To top it off, we did not settle our court case at mediation earlier this month which means we are headed for trial in December. This really has been a big downer and has been the contributing factor to my past few weeks of mental funk. The financial stress of IVF and humongous attorney fees are taking its toll. We're "all in", as Mr. W says. And I hope we're left with something to show for it all in the end. At least we won't starve.

Thursday, August 13, 2009

Houston, We Have A Winner...

Top Doc.

It just sort of worked out that way and over time, became the best choice. It wasn't the most convenient choice and it certainly wasn't the least expensive choice. But it's the choice that FELT right. So travelling 600 miles for the next IVF go round is the way it will be. My testing is complete and I've been approved to start, of course assuming I have a normal baseline. Mr. W and I even slipped out of town for a few days so he could make a cryo deposit at Top Doc's clinic.
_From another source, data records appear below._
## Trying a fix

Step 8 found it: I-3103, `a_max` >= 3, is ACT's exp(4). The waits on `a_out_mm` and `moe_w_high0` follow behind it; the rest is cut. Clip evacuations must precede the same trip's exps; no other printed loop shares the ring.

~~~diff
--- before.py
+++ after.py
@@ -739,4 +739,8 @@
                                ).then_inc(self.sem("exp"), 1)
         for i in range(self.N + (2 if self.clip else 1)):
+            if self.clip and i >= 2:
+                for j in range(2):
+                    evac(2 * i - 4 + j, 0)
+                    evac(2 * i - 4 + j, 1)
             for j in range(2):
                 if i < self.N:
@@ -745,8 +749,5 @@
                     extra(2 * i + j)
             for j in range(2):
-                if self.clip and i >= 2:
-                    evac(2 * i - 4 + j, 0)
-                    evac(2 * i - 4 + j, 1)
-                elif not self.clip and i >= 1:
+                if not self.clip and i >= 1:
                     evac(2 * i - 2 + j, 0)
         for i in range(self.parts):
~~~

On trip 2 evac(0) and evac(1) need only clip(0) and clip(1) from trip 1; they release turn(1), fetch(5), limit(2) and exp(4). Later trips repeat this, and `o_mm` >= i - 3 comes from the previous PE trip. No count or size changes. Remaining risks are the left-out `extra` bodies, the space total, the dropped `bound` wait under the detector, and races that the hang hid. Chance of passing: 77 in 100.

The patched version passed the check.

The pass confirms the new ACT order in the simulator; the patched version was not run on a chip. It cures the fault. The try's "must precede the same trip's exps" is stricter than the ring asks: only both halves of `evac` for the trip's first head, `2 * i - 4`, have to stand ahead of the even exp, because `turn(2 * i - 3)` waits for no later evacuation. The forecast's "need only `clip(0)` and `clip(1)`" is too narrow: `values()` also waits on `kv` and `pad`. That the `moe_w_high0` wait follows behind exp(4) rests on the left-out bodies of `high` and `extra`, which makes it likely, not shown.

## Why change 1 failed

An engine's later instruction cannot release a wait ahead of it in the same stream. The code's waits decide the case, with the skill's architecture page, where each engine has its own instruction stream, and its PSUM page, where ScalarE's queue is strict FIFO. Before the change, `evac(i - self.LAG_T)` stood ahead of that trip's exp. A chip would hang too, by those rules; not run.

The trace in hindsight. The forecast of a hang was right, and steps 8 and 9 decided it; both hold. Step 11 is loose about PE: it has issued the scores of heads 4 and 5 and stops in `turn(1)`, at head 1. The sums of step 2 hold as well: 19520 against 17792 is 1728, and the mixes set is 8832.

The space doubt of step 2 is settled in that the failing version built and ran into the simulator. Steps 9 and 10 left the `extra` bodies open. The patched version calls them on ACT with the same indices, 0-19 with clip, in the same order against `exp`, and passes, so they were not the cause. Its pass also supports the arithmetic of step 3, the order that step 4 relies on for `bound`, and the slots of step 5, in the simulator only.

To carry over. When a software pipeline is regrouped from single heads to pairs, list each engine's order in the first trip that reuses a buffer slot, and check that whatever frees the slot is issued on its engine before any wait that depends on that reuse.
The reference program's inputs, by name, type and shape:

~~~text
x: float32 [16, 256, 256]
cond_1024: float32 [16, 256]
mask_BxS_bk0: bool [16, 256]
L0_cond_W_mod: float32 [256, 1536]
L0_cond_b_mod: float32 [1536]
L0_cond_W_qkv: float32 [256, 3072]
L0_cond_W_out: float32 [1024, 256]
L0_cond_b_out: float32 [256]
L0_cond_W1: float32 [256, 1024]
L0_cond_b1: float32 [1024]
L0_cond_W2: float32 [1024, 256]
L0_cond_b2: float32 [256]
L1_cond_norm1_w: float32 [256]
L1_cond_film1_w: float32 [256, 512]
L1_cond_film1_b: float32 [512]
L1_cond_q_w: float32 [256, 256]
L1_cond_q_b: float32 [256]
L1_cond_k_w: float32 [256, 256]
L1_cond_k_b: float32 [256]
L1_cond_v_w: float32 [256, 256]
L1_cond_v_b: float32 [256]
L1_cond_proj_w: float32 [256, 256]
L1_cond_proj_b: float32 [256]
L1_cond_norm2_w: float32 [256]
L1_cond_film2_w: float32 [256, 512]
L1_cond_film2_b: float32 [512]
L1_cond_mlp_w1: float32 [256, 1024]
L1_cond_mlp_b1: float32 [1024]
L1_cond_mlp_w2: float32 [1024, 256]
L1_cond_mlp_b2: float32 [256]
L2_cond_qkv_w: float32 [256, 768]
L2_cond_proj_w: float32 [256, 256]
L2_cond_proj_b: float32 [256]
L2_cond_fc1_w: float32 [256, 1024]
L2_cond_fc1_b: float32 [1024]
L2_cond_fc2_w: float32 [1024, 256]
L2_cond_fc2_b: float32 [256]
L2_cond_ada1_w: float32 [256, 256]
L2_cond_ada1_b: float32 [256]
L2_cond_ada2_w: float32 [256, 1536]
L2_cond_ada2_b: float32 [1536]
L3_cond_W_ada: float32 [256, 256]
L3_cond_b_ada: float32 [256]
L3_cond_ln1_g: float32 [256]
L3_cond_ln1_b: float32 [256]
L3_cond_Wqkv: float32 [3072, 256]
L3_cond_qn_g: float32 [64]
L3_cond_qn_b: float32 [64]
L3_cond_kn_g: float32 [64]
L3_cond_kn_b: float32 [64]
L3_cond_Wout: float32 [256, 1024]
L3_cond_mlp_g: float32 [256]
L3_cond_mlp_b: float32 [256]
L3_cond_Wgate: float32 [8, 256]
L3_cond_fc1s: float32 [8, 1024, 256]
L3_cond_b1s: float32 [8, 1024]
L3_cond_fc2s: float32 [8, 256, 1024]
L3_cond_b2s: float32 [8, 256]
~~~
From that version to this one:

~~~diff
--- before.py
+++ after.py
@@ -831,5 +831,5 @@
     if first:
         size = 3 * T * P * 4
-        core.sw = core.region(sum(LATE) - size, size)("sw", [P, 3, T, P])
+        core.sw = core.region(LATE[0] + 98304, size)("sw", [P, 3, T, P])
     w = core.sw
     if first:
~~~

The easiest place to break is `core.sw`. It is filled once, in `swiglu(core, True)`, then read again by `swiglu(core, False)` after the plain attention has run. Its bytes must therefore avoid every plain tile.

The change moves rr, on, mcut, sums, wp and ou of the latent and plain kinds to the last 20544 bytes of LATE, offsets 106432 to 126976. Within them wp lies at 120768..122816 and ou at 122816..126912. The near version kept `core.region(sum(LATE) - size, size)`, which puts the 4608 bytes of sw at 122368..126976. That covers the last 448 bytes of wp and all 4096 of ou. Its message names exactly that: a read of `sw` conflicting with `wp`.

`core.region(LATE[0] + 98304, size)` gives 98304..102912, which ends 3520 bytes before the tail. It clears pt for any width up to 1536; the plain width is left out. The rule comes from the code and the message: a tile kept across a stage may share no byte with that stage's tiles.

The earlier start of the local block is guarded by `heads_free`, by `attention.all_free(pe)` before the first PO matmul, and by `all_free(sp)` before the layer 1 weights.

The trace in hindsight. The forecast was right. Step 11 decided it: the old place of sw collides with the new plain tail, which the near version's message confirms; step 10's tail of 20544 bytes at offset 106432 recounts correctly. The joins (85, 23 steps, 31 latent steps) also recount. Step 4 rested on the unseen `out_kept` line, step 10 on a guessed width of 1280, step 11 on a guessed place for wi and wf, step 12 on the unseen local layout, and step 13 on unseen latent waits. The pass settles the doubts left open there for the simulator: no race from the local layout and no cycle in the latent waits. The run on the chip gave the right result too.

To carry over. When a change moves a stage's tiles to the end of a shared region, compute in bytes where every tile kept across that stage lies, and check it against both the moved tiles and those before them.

I am relieved that at least my favorite donor has a back-up now.

I'm on my third protocol this time around. The one for old hags (a.k.a. estrogen priming protocol). And as such, I have to start the estrogen following the next OPK + which means I won't be doing anything interesting until September. Top Doc's clinic is very orchestrated and everything is spelled out in detail. Including the brand of OPKs to use, which I drove all over town looking for only to find one box - probably the last box in the state. But I like this orchestration and structure. They do three times as many IVF cycles as my last clinic and they do complicated ones. So they must have something figured out. The best part of this protocol is NO STEROIDS. Can I just shout out how happy I am about this?

And so on our last quick trip to Top Doc's clinic I got to do a dry run on the routine. We stayed in the hotel I'll stay at. We walked the walk to the clinic to be sure I could do it when I'm fat and bloated. (Of course I can take a cab, but I'd rather not.) And I got to find where the nearby Zip.Cars live in case I want an outing. (I love using zip.cars as an alternative to renting a car when we travel.) I even spoke to the hotel about getting a refrigerator in the room for the meds, and requesting a room with a balcony or patio.

So it's a plan. And for now, I'm just happy to have one.